Путешествие 1. Дитя железных дорог

Александра Шифт
Открываю глаза и осматриваюсь. Душно, но не жарко, даже ветерок откуда-то веет. Пахнет раскаленным железом, дымом и мазутом.
Я лежу на спине около железной дороги, смотрю в черное, будто бы ночное небо. Но нет, оно просто затянуто тяжелыми асфальтовыми облаками. Облака клубятся, как дым из трубы паровоза, а под ними мечутся какие-то белые точки – птицы или обрывки легкой ткани, не разобрать.
Сажусь и протираю глаза. Нет, это не необходимо, ведь здесь мне совершенно не требуется сон – просто дурная привычка.
Железная дорога уходит куда-то в темноту, ее пересекает еще одна, потом еще. Целая сеть железных дорог покрывает вересковую пустошь. Трава жухлая, чахнет во влажной земле без единого лучика солнца. Глаза привыкают к синевато-стальному полумраку, и я вижу вдалеке лес, в котором скрывается железная дорога.
Откуда-то издалека слышится стук колес. Он все приближается, а потом мимо меня проносится легкая вагонетка. Она обдает меня потоком теплого воздуха, наполненного брызгами воды, издает протяжный свист и уносится вдаль, теряясь в тени леса. Ветер еще некоторое время треплет мои волосы, а потом стихает, будто и не было его вовсе.
- Грозянки летают, - тут сообщает мне чей-то утробный голос. – Будет дождь.
Я оборачиваюсь, гадая, чего мне ждать, но уже понимаю, что меня встречает мой проводник.
И этот огромный, ростом гораздо больше меня, паук совсем меня не пугает. Хотя нет, наверное, я все-таки вру. Он бы испугал меня, если бы был реальностью. Но я не могу вписать себя в этот мир, как бы ни старалась; я для него лишь тень, случайный знакомый.

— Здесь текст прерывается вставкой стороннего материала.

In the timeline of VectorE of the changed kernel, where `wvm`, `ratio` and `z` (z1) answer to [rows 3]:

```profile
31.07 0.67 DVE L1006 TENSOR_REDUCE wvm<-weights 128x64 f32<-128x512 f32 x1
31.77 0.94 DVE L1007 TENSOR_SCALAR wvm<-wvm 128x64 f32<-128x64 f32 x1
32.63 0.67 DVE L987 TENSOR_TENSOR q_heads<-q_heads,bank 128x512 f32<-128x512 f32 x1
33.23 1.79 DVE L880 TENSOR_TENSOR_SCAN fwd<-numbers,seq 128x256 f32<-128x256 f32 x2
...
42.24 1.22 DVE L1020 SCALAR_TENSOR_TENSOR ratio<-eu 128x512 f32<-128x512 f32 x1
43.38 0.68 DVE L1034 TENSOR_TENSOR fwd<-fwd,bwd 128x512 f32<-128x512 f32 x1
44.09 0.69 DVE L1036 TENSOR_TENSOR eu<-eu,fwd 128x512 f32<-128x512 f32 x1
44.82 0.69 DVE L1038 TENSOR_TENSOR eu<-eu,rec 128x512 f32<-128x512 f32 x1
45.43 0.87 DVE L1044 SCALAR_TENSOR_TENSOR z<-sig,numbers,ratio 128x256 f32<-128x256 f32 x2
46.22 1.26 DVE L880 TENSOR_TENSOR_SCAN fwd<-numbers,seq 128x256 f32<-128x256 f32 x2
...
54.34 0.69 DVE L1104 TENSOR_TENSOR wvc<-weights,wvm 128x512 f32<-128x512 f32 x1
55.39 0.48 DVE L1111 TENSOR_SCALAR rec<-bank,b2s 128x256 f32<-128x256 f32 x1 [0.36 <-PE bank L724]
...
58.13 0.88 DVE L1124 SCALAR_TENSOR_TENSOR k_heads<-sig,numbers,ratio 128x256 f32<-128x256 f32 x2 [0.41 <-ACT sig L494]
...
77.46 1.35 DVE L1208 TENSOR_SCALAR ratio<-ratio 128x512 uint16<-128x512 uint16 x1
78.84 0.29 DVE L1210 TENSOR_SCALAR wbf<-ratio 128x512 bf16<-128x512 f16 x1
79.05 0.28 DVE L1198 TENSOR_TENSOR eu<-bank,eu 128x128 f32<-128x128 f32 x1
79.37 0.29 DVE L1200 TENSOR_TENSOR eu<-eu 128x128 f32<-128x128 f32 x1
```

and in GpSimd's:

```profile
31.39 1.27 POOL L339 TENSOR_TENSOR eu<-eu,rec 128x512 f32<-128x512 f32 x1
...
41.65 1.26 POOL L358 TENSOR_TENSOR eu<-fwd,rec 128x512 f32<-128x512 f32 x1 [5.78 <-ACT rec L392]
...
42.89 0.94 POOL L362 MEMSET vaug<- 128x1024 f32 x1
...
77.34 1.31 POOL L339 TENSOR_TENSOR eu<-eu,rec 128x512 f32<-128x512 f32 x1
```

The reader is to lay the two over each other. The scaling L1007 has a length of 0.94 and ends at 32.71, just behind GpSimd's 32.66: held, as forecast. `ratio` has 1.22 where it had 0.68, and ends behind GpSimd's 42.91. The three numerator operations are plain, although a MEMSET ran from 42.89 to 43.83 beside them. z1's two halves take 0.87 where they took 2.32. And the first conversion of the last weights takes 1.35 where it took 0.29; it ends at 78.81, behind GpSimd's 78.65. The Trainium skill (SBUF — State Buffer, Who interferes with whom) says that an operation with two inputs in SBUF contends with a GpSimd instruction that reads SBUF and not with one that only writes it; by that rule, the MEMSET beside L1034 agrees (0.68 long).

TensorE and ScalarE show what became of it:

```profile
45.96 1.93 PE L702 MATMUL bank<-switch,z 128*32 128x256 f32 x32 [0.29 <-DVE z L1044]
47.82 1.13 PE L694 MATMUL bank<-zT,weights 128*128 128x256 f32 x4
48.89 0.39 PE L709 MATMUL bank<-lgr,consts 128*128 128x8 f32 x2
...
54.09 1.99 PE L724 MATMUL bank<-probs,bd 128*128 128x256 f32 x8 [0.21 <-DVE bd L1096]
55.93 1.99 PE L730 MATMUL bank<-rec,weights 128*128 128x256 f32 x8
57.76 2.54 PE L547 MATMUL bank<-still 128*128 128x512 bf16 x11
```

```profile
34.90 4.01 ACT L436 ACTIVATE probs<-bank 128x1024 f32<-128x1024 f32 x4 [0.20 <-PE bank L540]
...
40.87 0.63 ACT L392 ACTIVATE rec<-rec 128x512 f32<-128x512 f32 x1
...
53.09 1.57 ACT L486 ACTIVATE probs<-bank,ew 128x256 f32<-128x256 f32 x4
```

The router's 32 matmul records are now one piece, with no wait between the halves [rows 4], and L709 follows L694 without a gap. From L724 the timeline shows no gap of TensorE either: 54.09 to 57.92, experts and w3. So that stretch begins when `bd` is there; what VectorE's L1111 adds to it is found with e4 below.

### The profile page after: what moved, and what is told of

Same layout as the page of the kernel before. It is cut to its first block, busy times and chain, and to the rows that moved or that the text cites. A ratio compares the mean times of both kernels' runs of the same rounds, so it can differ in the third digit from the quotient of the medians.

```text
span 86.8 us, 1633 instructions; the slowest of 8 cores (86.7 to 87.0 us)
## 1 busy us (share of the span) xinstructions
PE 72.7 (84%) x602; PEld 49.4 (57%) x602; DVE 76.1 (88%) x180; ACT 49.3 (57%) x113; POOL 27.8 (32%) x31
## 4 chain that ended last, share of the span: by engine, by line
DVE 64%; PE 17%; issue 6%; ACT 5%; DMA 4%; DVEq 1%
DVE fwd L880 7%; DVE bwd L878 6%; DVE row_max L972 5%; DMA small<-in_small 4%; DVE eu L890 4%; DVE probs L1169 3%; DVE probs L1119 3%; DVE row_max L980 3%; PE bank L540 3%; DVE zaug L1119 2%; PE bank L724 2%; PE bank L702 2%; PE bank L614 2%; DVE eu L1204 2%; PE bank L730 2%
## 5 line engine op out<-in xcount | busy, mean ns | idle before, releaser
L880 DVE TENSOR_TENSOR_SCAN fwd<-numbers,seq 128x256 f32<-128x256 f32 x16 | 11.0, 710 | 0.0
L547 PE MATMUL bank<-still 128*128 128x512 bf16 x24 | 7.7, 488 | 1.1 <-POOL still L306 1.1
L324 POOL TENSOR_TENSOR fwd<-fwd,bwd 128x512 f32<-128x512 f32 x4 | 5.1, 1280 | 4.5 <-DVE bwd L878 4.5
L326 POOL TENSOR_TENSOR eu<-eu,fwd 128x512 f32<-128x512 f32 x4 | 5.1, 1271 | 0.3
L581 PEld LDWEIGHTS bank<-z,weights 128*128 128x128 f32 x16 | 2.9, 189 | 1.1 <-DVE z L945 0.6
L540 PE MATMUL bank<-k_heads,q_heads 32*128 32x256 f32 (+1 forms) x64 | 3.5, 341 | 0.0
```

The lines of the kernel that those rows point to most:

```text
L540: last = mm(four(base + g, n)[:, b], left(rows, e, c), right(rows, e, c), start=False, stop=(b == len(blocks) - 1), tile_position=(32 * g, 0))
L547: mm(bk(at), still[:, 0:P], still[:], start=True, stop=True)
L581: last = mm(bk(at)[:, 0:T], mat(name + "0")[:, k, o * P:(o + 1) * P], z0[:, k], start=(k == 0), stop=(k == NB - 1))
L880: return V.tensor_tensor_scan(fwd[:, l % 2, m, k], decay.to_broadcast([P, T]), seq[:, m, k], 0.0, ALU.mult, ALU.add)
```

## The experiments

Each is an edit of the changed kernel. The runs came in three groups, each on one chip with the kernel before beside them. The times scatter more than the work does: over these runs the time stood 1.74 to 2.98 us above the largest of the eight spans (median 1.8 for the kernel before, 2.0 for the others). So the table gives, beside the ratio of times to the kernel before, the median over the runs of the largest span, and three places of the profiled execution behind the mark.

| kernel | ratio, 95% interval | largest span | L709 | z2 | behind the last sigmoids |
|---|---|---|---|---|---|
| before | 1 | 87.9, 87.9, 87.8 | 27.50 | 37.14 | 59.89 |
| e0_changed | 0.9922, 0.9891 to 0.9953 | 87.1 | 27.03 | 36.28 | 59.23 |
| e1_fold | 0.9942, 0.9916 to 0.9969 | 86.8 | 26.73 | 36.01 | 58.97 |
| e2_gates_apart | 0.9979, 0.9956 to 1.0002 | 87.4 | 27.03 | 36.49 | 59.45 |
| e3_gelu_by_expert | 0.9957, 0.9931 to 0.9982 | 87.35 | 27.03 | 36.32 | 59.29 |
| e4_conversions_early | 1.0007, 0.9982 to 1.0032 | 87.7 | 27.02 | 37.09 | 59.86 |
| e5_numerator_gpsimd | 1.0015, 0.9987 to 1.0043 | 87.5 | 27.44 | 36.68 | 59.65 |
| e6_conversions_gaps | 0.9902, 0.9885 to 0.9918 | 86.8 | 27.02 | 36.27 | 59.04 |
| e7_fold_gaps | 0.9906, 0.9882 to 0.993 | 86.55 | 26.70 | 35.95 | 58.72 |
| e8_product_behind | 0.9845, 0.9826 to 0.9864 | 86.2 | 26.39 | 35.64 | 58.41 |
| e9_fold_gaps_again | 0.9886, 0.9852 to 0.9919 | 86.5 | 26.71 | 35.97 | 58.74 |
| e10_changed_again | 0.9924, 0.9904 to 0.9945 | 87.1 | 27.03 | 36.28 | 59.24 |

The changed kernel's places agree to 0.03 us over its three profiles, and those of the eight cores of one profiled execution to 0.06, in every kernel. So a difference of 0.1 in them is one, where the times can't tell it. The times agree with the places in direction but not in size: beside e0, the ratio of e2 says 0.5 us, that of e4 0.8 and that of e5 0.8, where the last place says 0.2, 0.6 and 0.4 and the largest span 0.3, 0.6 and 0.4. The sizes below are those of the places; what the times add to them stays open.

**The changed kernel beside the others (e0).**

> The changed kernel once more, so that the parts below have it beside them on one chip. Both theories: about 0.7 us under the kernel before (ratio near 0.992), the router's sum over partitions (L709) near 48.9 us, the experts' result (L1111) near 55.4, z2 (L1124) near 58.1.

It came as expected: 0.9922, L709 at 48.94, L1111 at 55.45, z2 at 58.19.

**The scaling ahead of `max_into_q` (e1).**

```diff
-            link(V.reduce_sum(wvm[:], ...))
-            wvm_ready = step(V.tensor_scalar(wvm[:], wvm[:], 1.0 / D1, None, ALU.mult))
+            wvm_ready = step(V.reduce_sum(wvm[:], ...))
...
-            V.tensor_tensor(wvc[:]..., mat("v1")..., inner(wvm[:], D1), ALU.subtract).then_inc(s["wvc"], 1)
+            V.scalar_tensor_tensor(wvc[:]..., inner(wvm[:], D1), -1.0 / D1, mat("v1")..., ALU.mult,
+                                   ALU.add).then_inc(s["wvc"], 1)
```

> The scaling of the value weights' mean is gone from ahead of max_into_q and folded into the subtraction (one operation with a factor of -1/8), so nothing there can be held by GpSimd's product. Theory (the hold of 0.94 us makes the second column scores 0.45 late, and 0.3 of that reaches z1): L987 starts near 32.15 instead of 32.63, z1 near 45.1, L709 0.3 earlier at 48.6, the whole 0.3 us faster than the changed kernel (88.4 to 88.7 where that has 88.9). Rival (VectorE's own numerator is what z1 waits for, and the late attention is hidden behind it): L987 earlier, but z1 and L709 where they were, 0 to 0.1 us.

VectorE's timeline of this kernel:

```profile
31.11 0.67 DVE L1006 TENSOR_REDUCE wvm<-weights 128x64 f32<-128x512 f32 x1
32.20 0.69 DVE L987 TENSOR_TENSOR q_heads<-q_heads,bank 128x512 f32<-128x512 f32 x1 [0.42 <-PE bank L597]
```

Паук смотрит на небо темными матовыми глазами. Смотрю туда же, на белые стремительные точки. Это действительно птицы, только теперь мне слышится их далекий клекот из-под облаков. Он растворяется в пространстве где-то чуть выше леса в крохотных, повисших в воздухе каплях.
- Это грозянки? – спрашиваю его лишь затем, чтобы не молчать.
- Тише, - снова слышится звучный голос паука. – Иначе ее разбудишь.
Только сейчас замечаю, что на спине паука лежит тоненькая фигурка ребенка.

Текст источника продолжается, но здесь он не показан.